Teknik cara bijaksana tersebut adalah manusia harusmenjadi sumber kehidupan,  bisa menjadi jaminan kehidupan di masa mendatang atau berkelanjutan secara terus menerus.  Sebaiknya bisa menopang kehidupan buat makhluk hidup lainnya yang bisa menangani itu.

 

Kepala Bagian Umum Badan lingkungan Hidup (BLH)  Riau, Tengku Ihsan mengatakan, esensi dari hari bumi se-dunia adalah penyadaran kepada masyarakat bahwa bumi itu penting  untuk dikelola dengan baik, sehingga kehidupan ini tidak berhenti.

Ihsan menyebutkan, bumi saat ini sangat memperihatinkan. Penebangan kayu dihutan secara illegal, pembakaran hutan dan lahan untuk membuka ruang baru  begitu banyak memberikan dampak buruk bagi kehidupan mahluk di bumi. Kondisi ini menyebabkan terjadinya perubahan cuaca dan iklim dunia menjadi tidak menentu.

‘’Kita akan selalu menjaga dan melestarikan lingkungan. Ini akan selalu disampaikan kepada masyarakat Riau, agar lebih peduli dan tidak merusak lingkungan yang berefek langsung pada bumi,’’ ujarnya.

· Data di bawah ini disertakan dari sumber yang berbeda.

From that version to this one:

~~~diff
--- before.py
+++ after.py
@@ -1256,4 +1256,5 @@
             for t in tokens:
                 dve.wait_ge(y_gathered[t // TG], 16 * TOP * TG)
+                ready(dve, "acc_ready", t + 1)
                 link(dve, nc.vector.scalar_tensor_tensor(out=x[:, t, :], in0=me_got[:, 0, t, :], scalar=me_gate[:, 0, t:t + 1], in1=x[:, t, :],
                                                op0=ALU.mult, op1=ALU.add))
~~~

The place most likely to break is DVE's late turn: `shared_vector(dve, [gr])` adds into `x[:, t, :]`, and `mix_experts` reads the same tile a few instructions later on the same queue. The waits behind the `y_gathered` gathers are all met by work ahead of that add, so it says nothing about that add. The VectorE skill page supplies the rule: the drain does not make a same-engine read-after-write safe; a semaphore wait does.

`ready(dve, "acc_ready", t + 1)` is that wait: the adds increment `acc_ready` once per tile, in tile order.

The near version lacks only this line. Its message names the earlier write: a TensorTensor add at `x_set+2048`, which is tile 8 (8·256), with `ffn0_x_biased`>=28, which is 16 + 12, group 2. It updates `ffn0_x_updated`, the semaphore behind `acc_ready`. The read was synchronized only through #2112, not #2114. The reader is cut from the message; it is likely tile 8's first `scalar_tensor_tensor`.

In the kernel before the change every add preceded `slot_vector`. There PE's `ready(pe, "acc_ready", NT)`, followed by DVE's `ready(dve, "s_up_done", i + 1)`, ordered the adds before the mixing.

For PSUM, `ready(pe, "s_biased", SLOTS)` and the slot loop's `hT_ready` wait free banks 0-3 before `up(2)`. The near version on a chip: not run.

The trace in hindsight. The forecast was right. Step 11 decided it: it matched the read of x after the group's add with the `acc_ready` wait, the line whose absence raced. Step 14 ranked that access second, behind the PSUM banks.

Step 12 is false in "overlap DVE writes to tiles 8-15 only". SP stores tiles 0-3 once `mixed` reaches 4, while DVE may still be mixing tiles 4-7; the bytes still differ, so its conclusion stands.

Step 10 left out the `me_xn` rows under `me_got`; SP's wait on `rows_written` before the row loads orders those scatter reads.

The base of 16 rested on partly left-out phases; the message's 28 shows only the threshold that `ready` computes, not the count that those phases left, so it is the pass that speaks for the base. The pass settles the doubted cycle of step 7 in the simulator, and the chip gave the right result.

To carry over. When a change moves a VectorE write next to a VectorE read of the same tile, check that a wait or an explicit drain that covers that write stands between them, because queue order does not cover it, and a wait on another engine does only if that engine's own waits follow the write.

Ihsan juga menyampaikan, penyelamatan bumi dan lingkungan tidak hanya menjadi tugas dari Badan Lingkungan Hidup atau lembaga-lembaga konservasi lainnya. Seluruh manusia sebagai penghuni bumi harus menjaga dengan baik.

‘’Penduduk di bumi harus menjaga dan meletarikan lingkungan. Upaya tersebut dapat dilakukan dengan mudah sebenarnya. Dimulai dari diri sendiri agar tidak membuat kerusakan. Melakukan penghijauan serta penghematan energi, untuk anak cucu di masa depan dan ketersediaan energi yang berkepanjangan yan bisa dirasakan masa depan,’’ jelasnya.(Tim GSJ Riau Pos).